Al 15 dicembre 2022 in Italia in carica al servizio sociale minorile erano presenti 14.221 giovani, tra i quali, 6400 sono campani, in particolare della provincia di Napoli. Di questi 14.221 minori presi in carico dai servizi sociali, 400 sono detenuti presso i 17 Istituti Penali Minorili, di cui 201 minori stranieri (50%). Nello specifico: Nisida ospita il maggior numero di detenuti, 57, cui segue Bologna con 45 ed Airola con 37 detenuti. E’ vero che aumentato il numero di criminalità di questi “adolescenti a metà” ma il dato che spaventa è la mancanza di consapevolezza del reato commesso; nel periodo storico a cavallo fra gli anni Ottanta e Novanta del Novecento i minori e i giovani devianti venivano considerati come “soggetti bisognosi di aiuto e di una guida” e non solo di punizione, negli ultimi due decenni il clima è nettamente mutato: i minorenni a rischio sono considerati come una minaccia per la convivenza civile, di conseguenza è nata la necessità di rivedere alcune delle norme emanate negli anni precedenti. In particolare, il limite di punibilità a quattordici anni del nostro ordinamento giudiziario e il ricorso al carcere solo in casi di mancanza di alternative.
Come detto prima dei 14.221 minorenni denunciati, fermati e portati presso le comunità SOLO 400 sono presenti presso gli IPM, si tratta di minori che hanno commesso reati gravi, la domanda nasce spontanea e gli altri?? In Campania 908 ragazzi sono presenti nelle comunità convenzionate, strutture diverse dal carcere e che hanno costi di gestioni nettamente inferiori rispetto al carcere; ma la comunità da sola non ce la può fare; ci vorrebbero delle strutture meno “libere” delle comunità in cui il minore si sente più controllato ; queste strutture potrebbero ospitare i detenuti che hanno commesso reati non gravissimi per i quali il carcere è l’unica soluzione. Se la popolazione parla in termini: “afflizione per minorenni, carcere per i minorenni, basta alle comunità”, ci si chiede: è tutto un reprimere? L’accudimento di chi è? Il carcere dovrebbe essere un luogo impegnato a privilegiare l’aspetto trattamentale piuttosto che luogo di contenimento penale.

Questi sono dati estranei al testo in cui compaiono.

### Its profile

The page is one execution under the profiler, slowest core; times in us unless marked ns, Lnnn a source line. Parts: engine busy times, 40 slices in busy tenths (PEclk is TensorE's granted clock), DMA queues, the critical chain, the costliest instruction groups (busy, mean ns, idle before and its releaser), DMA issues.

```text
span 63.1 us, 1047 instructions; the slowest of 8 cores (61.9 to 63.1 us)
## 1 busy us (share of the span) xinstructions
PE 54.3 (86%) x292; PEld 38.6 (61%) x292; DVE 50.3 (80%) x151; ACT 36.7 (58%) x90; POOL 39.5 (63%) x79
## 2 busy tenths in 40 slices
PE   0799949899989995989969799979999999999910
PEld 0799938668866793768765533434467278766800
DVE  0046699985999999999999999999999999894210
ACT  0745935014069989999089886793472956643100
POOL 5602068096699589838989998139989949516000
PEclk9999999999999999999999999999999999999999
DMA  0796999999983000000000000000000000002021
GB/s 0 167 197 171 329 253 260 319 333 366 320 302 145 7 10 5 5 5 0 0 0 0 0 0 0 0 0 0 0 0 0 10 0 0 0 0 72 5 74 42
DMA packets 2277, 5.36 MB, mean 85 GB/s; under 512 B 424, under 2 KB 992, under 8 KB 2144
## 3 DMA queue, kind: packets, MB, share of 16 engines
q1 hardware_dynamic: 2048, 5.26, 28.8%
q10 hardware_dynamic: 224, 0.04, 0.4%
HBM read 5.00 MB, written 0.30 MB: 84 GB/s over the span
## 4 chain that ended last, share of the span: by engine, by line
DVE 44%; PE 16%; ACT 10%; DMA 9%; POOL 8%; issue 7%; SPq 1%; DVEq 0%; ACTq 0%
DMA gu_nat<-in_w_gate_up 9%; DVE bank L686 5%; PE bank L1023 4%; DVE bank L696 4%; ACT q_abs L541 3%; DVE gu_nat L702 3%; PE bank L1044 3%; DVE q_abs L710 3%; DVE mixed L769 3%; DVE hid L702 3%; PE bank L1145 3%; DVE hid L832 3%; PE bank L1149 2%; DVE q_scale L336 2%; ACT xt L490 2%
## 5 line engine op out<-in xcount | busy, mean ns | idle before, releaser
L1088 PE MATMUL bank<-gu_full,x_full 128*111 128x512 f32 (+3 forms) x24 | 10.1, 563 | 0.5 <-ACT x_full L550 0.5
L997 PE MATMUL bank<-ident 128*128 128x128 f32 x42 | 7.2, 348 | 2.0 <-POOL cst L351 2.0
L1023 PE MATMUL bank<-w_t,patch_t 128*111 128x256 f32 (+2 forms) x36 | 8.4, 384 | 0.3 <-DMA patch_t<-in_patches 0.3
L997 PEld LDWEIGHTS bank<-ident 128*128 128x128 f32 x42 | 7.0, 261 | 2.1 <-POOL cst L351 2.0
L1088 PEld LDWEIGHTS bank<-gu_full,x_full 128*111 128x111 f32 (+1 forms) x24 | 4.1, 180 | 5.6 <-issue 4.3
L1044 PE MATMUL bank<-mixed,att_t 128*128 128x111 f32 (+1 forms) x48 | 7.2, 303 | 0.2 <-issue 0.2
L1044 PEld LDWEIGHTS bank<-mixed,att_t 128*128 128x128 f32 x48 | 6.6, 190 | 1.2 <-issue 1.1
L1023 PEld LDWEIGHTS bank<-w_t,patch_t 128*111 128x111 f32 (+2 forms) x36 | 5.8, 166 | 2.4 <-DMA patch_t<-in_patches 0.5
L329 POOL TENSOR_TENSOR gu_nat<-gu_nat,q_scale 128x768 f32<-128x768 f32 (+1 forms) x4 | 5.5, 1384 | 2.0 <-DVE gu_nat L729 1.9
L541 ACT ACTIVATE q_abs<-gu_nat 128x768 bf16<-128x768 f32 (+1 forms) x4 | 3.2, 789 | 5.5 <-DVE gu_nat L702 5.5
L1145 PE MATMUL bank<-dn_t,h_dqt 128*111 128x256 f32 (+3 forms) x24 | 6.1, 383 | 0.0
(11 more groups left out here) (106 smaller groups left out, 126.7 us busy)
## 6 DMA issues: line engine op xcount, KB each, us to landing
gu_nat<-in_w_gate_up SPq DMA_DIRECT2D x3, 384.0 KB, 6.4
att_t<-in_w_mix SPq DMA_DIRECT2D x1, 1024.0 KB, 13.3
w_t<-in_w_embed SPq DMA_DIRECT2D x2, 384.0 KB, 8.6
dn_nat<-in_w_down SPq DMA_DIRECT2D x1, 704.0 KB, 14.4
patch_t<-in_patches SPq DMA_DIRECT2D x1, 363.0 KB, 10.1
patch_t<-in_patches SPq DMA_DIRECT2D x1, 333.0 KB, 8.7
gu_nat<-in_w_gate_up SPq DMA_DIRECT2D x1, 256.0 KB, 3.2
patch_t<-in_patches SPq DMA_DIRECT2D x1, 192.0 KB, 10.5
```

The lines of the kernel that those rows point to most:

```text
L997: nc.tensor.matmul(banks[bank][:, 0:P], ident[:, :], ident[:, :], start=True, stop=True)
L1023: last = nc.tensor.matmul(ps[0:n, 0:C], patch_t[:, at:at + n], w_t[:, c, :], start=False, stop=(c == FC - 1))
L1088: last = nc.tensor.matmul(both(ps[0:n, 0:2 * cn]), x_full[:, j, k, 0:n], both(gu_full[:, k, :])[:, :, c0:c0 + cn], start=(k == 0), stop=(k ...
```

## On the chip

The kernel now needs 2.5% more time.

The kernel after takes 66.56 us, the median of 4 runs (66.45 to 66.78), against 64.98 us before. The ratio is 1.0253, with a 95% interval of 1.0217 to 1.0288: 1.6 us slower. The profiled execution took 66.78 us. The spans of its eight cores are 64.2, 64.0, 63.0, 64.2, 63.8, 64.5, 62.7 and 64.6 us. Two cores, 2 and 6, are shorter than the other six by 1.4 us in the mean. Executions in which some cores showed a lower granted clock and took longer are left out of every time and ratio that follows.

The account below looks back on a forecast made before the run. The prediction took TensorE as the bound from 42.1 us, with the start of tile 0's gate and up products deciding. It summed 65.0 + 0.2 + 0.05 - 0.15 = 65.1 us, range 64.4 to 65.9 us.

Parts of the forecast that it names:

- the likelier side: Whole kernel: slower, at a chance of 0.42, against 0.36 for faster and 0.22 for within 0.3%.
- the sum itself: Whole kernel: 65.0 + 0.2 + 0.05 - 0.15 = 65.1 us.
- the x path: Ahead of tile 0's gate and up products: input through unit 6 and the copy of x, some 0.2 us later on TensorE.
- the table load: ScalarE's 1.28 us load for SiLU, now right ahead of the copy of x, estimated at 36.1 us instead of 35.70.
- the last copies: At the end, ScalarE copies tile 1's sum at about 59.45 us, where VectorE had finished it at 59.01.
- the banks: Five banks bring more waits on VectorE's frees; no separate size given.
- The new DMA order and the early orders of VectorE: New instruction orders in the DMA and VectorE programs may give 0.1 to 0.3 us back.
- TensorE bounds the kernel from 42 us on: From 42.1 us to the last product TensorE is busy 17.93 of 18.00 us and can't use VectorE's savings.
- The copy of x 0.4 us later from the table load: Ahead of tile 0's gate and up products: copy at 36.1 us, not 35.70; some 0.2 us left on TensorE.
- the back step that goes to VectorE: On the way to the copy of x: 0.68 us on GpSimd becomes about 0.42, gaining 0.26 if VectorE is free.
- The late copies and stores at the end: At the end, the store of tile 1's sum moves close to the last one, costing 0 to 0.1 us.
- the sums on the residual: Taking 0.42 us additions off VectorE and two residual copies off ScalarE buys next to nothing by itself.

Il paradosso è che per i minori presenti nelle carceri, che studiano, seguono corsi forse si può parlare di recupero, di reinserimento sociale ma gli altri? Molteplici sono le cause che concorrono alla dirompente crescita del fenomeno della devianza minorile: gravi problemi familiari, degrado abitativo-ambientale, ma soprattutto l’elevatissima evasione scolastica: tema da sempre presente nell’agenda politica ma mai radicalmente risolto. Bisognerebbe lanciare una campagna a tappeto per sensibilizzare non solo le famiglie, spesso sorde al problema, ma l’intero ambiente, che dovrebbe operare a supporto delle autorità scolastiche per stigmatizzare a fondo il malcostume, segnalare gli evasori e i relativi nuclei familiari e additarli come veri e propri pericoli per l’integrità del tessuto sociale. Da tempo anche in Italia assistiamo a fatti di cronaca sempre più violenti e immotivati perpetrati da ragazzi la cui età va progressivamente diminuendo fino a coinvolgere bambini in età scolare; fenomeno che prende il nome di baby gang. Giovanissimi, aggressivi e violenti, che “giocano” a fare i grandi a spese degli altri. Aggredendo e ferendo gravemente i loro coetanei senza un motivo, per il mero gusto di farlo.

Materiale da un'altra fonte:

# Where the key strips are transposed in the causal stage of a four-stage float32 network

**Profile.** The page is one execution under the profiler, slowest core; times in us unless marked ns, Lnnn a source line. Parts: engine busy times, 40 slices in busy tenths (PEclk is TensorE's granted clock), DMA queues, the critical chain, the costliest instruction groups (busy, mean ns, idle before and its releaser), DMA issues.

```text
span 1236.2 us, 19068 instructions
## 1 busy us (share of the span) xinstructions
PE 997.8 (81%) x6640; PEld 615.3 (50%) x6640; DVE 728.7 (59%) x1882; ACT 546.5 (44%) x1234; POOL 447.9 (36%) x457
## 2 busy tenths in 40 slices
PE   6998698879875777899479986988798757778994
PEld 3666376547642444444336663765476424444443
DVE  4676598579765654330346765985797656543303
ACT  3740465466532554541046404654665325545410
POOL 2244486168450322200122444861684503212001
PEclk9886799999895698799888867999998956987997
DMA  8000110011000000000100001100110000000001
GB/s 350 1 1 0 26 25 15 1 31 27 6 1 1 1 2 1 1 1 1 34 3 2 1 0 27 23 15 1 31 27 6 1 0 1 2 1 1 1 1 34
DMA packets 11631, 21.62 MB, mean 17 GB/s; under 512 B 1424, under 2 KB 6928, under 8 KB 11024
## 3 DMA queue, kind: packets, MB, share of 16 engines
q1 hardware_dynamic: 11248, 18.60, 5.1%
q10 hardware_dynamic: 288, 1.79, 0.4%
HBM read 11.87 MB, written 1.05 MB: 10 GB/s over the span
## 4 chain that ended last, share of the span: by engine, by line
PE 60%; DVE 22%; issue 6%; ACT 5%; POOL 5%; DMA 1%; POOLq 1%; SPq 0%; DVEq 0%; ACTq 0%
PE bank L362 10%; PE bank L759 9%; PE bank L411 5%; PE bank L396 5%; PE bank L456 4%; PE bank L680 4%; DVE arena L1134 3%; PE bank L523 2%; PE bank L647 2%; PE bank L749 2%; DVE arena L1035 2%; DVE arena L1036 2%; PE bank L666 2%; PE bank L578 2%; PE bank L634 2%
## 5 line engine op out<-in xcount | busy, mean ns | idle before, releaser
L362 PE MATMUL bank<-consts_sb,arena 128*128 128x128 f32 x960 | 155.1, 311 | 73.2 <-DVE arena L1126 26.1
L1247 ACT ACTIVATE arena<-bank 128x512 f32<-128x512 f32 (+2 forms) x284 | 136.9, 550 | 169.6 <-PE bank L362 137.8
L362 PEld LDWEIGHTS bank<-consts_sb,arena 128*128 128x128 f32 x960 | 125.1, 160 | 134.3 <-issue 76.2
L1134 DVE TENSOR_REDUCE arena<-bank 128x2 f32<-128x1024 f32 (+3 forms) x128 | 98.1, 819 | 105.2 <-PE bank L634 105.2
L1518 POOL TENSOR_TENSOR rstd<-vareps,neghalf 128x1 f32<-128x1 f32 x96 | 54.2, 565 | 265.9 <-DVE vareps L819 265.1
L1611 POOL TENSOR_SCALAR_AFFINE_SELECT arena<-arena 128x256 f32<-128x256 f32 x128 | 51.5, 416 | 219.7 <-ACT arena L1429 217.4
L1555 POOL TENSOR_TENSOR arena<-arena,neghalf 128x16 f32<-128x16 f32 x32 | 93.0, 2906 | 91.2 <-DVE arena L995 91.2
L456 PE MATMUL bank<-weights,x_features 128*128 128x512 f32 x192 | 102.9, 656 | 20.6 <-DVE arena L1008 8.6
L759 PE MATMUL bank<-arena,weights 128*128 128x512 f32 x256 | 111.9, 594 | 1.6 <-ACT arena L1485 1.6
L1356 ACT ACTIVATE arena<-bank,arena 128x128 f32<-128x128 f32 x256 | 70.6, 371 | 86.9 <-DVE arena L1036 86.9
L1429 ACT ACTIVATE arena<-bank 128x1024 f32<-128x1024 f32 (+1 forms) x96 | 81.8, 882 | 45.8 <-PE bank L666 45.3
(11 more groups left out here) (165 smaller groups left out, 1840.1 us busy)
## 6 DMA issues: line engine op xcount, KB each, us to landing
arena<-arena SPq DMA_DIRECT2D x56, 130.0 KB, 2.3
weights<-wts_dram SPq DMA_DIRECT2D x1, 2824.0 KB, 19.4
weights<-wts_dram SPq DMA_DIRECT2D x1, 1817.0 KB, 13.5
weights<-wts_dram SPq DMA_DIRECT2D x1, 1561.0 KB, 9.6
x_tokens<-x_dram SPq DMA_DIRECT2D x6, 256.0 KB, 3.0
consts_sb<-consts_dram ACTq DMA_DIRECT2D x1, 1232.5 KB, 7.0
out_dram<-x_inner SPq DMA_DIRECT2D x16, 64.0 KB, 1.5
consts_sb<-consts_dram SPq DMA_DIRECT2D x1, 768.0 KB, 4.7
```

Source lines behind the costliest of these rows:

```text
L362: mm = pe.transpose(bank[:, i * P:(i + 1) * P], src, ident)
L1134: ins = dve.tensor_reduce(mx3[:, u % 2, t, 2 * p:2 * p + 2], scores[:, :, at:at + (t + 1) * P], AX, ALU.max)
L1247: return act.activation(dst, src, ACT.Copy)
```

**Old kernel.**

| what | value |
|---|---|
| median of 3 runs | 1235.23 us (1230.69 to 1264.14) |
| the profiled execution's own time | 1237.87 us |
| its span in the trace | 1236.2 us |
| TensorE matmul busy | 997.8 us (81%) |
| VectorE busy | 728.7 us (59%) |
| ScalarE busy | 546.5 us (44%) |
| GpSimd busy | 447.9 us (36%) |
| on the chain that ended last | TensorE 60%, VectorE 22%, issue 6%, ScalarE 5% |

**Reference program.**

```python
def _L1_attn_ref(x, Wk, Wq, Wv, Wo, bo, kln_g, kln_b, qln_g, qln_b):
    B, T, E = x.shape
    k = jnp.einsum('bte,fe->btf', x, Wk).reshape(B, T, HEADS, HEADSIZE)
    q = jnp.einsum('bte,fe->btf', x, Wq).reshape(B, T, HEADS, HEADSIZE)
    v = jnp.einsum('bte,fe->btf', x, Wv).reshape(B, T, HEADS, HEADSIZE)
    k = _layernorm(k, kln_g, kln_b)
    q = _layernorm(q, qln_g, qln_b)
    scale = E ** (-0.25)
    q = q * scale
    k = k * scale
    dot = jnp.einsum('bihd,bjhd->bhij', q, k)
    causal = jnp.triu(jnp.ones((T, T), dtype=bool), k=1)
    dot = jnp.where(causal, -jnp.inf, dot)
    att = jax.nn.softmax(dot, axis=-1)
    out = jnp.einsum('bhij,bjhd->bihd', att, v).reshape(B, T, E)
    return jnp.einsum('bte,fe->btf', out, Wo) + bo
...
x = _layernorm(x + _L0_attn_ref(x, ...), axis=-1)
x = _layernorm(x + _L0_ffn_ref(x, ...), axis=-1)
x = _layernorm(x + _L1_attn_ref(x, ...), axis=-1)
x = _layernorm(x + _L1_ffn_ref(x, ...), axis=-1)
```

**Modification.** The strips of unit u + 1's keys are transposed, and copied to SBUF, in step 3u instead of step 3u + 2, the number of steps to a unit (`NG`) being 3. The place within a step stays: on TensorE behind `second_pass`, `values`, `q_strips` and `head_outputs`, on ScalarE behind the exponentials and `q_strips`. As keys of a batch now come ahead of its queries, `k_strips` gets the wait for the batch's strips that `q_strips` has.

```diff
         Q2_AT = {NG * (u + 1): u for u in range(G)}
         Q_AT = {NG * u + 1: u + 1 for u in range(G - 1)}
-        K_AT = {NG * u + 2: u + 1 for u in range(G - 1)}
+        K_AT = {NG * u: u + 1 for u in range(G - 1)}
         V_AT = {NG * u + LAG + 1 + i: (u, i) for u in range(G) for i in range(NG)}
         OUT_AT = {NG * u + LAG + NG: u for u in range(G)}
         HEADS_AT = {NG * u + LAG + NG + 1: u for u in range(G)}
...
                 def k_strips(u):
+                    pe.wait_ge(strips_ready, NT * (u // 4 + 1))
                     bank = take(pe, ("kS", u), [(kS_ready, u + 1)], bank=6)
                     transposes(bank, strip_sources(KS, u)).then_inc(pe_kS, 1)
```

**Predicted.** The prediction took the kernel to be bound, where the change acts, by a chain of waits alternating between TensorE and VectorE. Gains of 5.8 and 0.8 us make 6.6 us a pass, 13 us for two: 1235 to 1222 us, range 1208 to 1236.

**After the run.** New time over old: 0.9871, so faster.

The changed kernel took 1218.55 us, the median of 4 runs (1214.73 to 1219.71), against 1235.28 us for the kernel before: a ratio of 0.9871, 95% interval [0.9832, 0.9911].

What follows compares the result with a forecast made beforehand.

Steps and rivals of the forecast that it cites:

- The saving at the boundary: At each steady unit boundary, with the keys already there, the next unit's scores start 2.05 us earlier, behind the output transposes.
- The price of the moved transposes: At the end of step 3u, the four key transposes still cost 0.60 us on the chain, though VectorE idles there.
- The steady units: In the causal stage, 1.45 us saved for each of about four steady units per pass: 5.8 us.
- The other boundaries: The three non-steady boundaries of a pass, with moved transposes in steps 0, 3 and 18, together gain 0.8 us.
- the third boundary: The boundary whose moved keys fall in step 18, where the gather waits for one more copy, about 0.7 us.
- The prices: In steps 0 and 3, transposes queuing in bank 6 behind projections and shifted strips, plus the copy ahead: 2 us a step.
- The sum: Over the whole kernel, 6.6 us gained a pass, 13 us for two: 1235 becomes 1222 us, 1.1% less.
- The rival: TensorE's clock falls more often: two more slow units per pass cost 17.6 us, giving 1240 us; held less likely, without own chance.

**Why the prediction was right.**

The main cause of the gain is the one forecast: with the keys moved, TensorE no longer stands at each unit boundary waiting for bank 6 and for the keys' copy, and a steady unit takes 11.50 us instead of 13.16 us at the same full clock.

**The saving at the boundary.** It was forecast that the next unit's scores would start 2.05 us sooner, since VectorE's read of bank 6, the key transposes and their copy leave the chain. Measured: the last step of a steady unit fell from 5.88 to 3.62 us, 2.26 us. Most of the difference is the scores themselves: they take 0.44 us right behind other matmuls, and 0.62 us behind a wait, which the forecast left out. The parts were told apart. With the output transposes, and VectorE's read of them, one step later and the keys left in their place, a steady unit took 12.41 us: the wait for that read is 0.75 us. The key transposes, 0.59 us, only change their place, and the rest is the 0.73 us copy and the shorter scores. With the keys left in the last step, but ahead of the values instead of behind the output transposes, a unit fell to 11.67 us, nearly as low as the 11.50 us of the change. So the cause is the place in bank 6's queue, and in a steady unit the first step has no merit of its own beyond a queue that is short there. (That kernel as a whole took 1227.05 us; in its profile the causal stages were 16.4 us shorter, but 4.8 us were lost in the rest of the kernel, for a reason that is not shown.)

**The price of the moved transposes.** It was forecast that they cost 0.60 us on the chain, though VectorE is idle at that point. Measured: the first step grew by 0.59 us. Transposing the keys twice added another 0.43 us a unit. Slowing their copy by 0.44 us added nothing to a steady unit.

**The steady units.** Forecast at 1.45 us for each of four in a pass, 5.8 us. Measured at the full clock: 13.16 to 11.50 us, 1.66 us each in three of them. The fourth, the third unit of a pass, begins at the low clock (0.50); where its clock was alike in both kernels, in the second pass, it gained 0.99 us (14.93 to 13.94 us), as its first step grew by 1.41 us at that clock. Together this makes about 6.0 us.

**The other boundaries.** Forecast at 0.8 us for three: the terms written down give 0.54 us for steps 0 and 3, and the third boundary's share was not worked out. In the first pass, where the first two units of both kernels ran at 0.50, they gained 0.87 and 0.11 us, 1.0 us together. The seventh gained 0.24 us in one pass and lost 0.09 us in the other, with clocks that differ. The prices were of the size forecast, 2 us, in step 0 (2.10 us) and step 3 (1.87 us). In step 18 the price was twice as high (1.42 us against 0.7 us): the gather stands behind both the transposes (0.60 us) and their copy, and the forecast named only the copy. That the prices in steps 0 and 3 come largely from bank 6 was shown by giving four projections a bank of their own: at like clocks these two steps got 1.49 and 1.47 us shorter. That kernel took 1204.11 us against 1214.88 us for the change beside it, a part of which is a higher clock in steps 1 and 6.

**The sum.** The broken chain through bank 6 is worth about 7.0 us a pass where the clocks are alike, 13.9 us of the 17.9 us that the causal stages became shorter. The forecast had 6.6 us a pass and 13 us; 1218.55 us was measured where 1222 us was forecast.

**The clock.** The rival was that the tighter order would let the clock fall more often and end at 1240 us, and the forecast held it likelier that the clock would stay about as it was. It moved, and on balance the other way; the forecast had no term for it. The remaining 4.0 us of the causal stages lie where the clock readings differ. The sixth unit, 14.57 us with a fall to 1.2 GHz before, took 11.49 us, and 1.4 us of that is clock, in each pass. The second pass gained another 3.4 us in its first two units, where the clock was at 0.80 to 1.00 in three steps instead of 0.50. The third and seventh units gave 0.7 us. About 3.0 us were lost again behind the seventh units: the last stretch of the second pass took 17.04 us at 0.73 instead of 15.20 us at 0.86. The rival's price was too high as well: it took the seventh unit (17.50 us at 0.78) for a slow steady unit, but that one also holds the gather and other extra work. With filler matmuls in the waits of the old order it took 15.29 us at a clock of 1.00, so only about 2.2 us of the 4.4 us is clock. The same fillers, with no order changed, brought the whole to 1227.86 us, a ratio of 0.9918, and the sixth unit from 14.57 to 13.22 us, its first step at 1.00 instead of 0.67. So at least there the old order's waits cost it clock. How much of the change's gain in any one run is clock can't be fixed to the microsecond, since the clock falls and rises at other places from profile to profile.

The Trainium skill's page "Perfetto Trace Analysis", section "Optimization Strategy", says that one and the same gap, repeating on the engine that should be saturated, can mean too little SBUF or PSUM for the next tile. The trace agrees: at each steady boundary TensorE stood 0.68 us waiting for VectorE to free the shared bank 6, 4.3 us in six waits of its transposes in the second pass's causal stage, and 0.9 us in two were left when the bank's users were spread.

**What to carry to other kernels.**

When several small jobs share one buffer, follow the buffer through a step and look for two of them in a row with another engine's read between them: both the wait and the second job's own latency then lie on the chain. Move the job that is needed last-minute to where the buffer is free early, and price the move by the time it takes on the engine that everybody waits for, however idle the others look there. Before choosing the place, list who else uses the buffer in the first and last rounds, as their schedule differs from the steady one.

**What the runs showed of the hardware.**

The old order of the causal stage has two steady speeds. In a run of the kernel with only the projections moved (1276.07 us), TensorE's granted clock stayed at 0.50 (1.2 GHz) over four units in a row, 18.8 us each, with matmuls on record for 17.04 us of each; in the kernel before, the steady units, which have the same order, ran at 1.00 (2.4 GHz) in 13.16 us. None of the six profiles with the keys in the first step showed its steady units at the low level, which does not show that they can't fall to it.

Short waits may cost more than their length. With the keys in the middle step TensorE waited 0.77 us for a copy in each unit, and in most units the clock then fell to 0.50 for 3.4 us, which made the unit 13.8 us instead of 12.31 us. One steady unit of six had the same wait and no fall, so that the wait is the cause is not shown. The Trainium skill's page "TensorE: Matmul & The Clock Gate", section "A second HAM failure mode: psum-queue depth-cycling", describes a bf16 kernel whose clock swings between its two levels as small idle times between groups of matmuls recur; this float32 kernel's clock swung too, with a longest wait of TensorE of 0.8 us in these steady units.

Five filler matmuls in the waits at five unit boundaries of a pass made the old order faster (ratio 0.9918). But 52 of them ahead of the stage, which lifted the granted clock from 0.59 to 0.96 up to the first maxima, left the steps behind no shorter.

Dei 400 detenuti presenti nelle 17 carceri italiane, 201 sono STRANIERI: la comunità straniera che presenta in assoluto più minori coinvolti è quella rumena, segue quella marocchina e poi quella albanese: lo stesso andamento della criminalità adulta straniera. Il paradosso è, che con un così elevato numero di stranieri nelle carceri italiane manca la figura del mediatore culturale; pensando a loro difficoltà linguistiche e logistiche hanno difficoltà ad essere aiutati. (COMUNICO DUNQUE SONO)
Dei 3.792 REATI complessivamente contestati quest’anno ai detenuti minorenni in Campania, la stragrande maggioranza (il 57,8, %) riguarda reati contro il patrimonio (in particolare, rapine (530), furto (394), ricettazione (196), estorsioni (117); a seguire i reati contro la persona di cui (il 39,9%, per lo più lesioni volontarie) 233 produzione, spaccio e traffico di sostanze stupefacenti. Il dato però più sconcertante riguarda i 27 ragazzi adolescenti accusati di omicidio volontario e ben 80 di tentato omicidio, di questi 27, 8 detenuti hanno tra i 14 e 18 anni…. Credo non ci sia molto da aggiungere a questi numeri.
Ho parlato in questi anni con decine e decine di adolescenti negli istituti penali per minorenni, nelle comunità, nei servizi sociali o messe alla prova che scontano vite mozzate da violenze, precarietà economiche e affettive, che li precedono per (in)cultura e li superano per età. Sono troppo adolescenti per non pensare a un futuro diverso. Io credo che istruzione, orientamento professionale e cultura sono la cura. Sulla giustizia minorile c’è una rivoluzione incompiuta, un fallimento dovuto anche al fatto che il modello degli Istituti penali per minorenni, come quello delle comunità, non può reggere una presenza contemporanea di minorenni, giovani adulti, stranieri, adolescenti con doppia diagnosi: c’è una miscela esplosiva di più problemi.
Dopo oltre trent’anni dall’entrata in vigore della riforma dell’88, fiore all’occhiello della giustizia minorile del nostro paese, dal valore garantista e tutelante per i minori, bisogna fare un bilancio e apportare necessarie integrazioni, correttivi, “manutenzione” di professionalità adatte non a custodire, ma ad accudire e prevenire dentro e fuori la devianza. La politica deve mettere in campo una vera concertazione e dare sul serio un segnale di cambiamento che tutti attendono e non è più rinviabile anche alla luce di fatti di cronaca avvenuti nel carcere minorile di Airola, di Nisida o di alcune comunità. I trasferimenti dei soggetti più difficili in altri luoghi di pena costituiscono una risposta superficiale di ordine e sicurezza e rappresentano la cronaca quotidiana di un fallimento collettivo. Gli istituti penali per i minorenni vivono una precarietà e lo Stato deve garantire un futuro per questi ragazzi, da cittadini che si devono nutrire non di pane e illegalità, ma di diritti e responsabilità, doveri e felicità.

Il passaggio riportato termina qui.